Write out once more the lines running from the top of the entries below to the line with "L0_attn_a_W_qk: float32 [128, 2048]", both ends included.
Top of Data extracts
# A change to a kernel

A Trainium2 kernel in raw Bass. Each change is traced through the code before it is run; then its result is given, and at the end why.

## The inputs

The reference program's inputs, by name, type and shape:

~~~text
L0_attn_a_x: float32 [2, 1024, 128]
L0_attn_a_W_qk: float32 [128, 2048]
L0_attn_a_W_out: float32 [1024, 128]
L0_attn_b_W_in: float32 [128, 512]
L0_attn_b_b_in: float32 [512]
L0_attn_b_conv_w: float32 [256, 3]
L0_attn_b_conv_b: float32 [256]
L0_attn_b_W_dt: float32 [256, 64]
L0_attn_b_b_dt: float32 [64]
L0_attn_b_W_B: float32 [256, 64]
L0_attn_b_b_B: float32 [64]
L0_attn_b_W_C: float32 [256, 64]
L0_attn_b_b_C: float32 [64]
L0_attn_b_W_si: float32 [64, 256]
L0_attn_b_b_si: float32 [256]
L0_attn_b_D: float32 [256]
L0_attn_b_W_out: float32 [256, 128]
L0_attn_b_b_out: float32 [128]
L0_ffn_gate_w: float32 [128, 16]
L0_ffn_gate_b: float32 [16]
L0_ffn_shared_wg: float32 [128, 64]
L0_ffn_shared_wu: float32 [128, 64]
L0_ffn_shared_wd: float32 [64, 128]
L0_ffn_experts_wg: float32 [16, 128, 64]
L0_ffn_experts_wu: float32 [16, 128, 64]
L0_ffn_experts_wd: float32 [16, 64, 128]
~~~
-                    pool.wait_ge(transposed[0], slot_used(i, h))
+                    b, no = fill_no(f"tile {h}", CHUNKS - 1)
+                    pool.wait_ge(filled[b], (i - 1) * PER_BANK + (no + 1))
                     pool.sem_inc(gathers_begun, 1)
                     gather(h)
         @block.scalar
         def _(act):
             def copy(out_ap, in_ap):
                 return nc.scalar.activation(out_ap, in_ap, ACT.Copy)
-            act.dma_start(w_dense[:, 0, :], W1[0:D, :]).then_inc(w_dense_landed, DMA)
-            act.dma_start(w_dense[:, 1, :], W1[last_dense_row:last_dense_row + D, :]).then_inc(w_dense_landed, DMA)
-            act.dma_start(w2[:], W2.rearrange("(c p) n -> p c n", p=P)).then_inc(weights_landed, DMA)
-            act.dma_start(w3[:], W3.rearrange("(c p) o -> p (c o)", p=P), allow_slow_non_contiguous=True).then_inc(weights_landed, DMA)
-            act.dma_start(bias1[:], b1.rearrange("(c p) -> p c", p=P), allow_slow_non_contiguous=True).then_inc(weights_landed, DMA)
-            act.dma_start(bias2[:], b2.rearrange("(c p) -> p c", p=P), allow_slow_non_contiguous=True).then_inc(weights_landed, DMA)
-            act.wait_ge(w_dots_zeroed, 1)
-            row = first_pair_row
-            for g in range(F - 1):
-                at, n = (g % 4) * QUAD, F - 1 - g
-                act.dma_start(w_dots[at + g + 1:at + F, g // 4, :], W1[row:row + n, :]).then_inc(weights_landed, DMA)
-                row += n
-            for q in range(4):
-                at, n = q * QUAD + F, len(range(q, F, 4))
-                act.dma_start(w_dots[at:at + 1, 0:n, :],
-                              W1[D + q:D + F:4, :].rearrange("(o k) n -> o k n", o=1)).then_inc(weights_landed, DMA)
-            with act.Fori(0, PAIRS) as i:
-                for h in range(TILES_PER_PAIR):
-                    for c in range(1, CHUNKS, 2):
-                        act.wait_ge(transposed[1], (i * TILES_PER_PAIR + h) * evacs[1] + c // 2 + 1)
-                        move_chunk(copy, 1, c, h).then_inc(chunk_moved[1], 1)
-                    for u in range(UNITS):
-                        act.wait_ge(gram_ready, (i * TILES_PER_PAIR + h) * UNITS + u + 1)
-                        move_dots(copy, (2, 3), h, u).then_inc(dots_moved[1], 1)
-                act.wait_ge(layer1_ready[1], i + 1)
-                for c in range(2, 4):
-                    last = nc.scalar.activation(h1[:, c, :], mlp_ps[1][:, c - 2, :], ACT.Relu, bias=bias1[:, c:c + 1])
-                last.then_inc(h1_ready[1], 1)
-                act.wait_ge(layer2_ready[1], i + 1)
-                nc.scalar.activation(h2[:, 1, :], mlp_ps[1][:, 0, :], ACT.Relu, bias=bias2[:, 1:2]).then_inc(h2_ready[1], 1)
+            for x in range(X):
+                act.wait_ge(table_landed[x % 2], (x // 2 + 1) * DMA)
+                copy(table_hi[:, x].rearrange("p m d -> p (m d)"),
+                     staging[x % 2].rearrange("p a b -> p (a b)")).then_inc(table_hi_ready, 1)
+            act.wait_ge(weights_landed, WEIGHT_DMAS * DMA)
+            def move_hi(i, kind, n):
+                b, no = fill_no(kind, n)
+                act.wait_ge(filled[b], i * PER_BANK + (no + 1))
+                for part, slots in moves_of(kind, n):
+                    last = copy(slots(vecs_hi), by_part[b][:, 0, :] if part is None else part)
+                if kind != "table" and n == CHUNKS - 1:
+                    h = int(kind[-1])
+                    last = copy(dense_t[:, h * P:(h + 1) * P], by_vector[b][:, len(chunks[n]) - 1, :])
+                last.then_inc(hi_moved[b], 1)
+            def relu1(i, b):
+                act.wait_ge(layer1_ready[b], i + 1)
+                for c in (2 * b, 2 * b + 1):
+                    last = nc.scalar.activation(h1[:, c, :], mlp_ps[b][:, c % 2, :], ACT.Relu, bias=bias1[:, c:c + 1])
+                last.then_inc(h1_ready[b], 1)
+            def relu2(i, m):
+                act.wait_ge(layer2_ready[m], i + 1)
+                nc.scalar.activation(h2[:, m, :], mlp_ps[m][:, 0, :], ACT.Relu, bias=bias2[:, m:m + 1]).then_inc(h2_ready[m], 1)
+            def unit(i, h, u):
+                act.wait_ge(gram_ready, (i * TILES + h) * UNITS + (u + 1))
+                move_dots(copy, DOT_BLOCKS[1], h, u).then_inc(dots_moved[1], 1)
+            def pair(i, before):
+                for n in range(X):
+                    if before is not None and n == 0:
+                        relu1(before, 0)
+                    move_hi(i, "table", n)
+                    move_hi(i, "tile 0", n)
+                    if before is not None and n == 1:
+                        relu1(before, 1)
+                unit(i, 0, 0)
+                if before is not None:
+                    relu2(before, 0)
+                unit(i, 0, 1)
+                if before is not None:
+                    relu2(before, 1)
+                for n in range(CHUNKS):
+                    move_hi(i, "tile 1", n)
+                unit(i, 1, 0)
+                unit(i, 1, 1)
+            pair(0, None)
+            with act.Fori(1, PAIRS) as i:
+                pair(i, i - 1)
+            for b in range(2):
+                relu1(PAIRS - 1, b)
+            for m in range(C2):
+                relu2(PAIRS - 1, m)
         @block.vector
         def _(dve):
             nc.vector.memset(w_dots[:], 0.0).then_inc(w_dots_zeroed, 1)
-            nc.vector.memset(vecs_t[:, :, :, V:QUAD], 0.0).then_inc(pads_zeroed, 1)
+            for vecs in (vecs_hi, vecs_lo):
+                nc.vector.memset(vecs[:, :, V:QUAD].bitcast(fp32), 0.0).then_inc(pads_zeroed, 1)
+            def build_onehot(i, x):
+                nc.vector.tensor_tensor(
Bottom of Data extracts
Completed exercise.
# A change to a kernel

A Trainium2 kernel in raw Bass. Each change is traced through the code before it is run; then its result is given, and at the end why.

## The inputs

The reference program's inputs, by name, type and shape:

~~~text
L0_attn_a_x: float32 [2, 1024, 128]
L0_attn_a_W_qk: float32 [128, 2048]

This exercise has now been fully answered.